Effects of miR-26a expression and miRNA-sponge-mediated miR-26 family knockdown on the transcriptome of B cell precursors

Here, we have screened a miRNA expression library in a pre-B cell expression system to identify miRNAs with a potential oncogenic activity in early lymphocytes. We show that miR-26a is sufficient to transform B cell precursors in vitro as defined by growth factor independence, and demonstrate that its continuous expression is necessary to keep cells in the transformed state. Mechanistically, we find that expression of miR-26a protects against apoptosis induced by growth factor withdrawal as well as DNA damage, provides a competitve advantage and interferes with the differentiation of pre-B to immature B cells. In consequence, transformed cells express the pre-BCR on the cell surface, which appears to provide signals for ongoing proliferation and survival. Using microarray analysis, we identified several previously known and novel putative target genes of miR-26a in B cell precursors. A key target appears to be PTEN, a well established tumor suppressor and regulator of PI3K signaling, as knockdown of Pten mRNA by shRNA at least partially phenocopies miR-26a overexpression. To gain inside into the physiological role of miR-26 in early B cell develobment, in contrast to the oncogenic situation if aberrantly overexpressed, we further more sequestered endogenous miR-26a and b by expression of a miRNA sponge. This functional knockdown indeed induced the reciprocal phenotype relative to the overexpression, i.e. cells had a proliferative disadvantage and differentiated more efficient into immature B cells. Surprisingly, however, transcriptional changes induced by miR-26 sequestration were very mild.
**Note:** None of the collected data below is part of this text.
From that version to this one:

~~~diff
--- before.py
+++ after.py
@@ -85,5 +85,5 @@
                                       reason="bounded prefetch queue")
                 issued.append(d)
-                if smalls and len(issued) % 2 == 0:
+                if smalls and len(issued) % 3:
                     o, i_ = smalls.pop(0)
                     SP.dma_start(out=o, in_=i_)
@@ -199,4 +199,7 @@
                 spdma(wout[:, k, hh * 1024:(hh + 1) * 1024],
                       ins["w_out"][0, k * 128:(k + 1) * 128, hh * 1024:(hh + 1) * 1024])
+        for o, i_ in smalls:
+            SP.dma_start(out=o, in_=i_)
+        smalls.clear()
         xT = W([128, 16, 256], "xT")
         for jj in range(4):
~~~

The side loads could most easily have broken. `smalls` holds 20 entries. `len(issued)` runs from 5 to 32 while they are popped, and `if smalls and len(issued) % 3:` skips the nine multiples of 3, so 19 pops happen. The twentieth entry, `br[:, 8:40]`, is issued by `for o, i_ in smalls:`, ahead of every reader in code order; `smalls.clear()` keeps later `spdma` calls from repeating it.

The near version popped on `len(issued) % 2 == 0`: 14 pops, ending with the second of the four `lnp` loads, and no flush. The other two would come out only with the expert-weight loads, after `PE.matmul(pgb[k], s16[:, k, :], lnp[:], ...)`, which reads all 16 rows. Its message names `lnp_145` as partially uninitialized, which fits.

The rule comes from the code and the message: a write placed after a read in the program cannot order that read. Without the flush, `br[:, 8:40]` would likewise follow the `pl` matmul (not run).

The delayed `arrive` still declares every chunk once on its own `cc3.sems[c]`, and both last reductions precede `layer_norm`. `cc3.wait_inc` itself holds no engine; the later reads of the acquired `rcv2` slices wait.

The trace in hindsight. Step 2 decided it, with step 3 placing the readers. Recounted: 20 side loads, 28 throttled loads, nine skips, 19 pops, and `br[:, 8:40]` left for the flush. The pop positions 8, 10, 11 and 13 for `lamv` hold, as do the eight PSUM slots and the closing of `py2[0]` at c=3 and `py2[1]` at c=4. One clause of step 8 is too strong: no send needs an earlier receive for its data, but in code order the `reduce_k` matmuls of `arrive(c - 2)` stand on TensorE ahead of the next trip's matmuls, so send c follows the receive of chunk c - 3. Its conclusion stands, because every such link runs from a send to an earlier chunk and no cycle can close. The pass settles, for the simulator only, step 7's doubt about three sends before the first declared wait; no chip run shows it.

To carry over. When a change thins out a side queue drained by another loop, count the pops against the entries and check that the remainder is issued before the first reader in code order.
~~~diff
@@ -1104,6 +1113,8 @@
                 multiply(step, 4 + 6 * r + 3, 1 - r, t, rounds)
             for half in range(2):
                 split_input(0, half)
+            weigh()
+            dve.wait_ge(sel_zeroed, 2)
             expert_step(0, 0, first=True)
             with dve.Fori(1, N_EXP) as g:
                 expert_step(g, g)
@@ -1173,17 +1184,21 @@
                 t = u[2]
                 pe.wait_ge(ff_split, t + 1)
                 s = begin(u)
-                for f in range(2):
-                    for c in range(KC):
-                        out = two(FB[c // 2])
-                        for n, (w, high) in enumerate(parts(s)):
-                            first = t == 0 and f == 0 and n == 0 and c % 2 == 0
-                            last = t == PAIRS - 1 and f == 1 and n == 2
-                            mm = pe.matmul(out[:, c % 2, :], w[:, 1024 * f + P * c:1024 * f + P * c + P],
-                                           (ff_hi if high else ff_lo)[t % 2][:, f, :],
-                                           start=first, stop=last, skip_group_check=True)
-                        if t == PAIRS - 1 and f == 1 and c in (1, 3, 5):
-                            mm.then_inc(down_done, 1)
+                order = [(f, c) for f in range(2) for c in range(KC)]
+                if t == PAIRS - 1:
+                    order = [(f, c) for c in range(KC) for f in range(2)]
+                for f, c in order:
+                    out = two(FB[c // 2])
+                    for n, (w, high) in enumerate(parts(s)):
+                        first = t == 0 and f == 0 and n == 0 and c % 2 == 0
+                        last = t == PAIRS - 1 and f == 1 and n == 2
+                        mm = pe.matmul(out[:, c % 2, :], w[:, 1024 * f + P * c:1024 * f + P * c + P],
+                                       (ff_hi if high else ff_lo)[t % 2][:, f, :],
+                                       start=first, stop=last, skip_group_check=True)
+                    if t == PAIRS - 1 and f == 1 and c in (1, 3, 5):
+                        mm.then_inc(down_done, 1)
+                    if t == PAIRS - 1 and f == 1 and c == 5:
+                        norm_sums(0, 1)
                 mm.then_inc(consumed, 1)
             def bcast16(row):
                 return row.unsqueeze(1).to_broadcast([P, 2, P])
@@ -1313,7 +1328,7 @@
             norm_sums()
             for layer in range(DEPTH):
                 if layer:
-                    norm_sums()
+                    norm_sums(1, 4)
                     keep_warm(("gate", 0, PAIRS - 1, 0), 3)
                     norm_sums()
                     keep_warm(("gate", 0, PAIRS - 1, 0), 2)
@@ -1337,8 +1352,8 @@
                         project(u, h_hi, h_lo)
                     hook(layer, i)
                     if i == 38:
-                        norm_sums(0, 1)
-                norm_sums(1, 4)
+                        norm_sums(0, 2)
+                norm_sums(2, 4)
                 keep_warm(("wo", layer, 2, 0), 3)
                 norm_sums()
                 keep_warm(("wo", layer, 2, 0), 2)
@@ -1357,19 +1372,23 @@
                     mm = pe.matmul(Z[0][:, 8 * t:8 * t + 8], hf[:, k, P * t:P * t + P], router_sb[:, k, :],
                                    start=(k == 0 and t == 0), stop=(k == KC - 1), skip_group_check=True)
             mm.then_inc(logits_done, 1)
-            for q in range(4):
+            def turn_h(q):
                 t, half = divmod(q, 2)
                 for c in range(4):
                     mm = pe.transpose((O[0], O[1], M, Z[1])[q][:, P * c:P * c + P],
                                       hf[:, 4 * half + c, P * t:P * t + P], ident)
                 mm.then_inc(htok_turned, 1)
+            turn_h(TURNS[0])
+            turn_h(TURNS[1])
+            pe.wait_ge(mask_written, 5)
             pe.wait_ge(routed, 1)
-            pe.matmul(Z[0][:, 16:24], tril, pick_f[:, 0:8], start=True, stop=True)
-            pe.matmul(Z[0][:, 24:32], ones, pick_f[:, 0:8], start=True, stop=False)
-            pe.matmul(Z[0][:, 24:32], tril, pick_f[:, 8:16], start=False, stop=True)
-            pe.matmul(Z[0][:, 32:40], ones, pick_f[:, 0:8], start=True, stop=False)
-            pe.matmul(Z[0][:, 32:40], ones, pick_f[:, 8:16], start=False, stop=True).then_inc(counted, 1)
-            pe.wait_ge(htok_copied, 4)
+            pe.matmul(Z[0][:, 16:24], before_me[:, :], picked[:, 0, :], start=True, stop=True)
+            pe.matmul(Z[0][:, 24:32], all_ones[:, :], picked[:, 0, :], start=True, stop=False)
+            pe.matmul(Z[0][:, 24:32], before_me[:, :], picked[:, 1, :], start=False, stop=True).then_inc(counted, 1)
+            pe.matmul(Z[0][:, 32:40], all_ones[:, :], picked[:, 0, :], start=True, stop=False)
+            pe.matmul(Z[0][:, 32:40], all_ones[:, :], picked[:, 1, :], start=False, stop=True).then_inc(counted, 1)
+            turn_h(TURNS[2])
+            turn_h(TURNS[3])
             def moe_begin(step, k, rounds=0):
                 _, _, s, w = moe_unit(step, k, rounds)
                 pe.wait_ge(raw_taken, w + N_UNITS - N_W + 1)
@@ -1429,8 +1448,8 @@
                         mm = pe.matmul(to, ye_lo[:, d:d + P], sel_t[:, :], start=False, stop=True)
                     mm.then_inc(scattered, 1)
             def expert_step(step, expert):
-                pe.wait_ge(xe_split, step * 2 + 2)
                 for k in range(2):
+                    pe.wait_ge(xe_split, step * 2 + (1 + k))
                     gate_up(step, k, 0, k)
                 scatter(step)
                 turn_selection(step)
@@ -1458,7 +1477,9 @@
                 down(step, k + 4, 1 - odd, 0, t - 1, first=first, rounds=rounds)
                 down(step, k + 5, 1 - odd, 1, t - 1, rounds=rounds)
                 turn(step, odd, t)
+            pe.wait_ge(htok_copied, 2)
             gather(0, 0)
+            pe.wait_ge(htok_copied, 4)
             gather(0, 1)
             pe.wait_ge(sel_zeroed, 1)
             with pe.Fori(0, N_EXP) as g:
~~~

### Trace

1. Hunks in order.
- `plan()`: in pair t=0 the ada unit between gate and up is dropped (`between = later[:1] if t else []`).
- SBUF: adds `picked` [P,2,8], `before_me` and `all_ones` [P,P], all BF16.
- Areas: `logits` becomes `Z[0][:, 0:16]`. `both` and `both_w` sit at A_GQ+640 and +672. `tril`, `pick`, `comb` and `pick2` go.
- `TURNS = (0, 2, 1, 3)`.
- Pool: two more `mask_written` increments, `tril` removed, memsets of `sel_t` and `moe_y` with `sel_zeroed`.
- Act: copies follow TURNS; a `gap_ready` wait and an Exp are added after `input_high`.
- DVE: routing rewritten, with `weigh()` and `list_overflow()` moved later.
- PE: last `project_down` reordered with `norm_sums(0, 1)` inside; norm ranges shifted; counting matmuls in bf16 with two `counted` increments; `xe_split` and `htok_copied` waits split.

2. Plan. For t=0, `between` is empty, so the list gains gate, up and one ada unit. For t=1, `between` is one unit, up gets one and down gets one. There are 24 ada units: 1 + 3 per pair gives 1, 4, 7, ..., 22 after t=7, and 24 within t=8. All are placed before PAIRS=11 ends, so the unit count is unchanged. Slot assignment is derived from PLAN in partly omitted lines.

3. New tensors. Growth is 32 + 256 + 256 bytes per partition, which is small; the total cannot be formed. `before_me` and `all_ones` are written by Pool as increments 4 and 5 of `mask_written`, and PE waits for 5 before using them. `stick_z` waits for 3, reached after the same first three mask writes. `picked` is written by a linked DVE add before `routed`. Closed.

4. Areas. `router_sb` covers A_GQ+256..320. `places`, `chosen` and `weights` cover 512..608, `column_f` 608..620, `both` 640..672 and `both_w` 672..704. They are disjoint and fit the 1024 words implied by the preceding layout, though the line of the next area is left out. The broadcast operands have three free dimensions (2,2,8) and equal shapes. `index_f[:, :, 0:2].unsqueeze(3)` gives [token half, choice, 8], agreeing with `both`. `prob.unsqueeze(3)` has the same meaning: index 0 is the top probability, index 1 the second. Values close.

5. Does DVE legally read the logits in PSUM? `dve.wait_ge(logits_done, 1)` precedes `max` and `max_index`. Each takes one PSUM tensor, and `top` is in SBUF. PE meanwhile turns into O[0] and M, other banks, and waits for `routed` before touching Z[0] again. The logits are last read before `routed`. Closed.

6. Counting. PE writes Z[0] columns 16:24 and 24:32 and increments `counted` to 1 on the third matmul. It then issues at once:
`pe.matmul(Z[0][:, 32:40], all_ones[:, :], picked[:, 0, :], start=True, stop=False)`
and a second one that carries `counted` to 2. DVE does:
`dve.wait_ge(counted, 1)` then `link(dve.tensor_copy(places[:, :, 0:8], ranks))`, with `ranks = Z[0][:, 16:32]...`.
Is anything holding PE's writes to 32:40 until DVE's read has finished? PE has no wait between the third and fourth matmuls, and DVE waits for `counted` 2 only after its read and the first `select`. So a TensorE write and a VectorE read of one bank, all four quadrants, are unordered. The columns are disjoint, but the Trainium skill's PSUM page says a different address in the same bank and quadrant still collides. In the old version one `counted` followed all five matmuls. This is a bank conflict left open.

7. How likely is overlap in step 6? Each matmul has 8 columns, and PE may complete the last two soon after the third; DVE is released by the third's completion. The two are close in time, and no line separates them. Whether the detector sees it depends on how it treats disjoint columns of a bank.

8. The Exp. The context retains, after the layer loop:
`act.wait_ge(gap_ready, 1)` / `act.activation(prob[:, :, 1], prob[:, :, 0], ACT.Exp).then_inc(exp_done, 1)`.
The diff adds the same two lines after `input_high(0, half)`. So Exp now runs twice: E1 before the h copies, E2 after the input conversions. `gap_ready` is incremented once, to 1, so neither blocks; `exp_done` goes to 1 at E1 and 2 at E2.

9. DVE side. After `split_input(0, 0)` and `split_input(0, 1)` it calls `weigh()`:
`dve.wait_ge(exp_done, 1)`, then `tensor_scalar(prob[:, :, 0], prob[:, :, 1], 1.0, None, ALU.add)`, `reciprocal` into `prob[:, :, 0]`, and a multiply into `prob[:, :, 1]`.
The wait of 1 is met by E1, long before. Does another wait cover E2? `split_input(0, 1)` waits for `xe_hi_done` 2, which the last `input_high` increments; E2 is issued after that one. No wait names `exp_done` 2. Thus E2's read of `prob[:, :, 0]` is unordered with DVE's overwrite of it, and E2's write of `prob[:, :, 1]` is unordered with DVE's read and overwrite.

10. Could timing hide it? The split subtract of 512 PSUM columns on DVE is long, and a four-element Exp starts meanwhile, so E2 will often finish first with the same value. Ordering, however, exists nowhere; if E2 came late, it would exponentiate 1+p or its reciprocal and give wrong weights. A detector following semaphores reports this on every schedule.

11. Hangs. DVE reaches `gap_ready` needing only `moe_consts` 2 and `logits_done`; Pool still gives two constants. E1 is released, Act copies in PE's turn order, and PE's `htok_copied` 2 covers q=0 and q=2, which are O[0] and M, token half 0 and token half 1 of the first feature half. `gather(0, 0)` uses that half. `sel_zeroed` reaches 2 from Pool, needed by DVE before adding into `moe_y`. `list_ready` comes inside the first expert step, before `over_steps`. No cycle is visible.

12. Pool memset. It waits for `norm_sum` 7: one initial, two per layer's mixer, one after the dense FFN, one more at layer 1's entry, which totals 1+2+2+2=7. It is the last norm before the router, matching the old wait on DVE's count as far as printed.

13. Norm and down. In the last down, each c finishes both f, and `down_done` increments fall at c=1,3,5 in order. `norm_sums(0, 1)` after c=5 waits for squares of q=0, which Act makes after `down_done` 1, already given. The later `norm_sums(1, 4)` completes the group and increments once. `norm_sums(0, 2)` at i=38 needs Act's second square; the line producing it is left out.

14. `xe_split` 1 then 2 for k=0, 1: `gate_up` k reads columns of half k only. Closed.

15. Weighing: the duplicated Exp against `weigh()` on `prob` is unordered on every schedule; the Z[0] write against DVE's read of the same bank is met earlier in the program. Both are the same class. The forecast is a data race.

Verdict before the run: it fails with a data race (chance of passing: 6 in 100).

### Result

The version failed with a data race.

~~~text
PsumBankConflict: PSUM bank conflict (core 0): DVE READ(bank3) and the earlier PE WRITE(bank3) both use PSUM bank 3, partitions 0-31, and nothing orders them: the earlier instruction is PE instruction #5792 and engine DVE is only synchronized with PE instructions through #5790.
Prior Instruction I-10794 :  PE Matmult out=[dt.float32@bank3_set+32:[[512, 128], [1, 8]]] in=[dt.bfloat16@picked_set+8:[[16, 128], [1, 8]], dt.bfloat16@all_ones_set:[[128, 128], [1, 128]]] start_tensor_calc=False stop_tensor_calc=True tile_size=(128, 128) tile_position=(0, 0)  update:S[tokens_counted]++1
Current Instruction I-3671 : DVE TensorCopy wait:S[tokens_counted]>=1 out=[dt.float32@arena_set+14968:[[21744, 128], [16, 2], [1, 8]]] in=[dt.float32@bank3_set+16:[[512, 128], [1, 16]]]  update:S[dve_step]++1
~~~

We therefoer hypothesize that most of the sponge-mediated deregulation is below detection level while still being functional relevant. Gene expression in cells expressing a control vector or a vector encoding miR-26a overexpression or miR-26 sponge constructs was measured either in the presencel of the growth factor IL-7. Two independent experiments were performed, using independently generated cell clones for each repetition.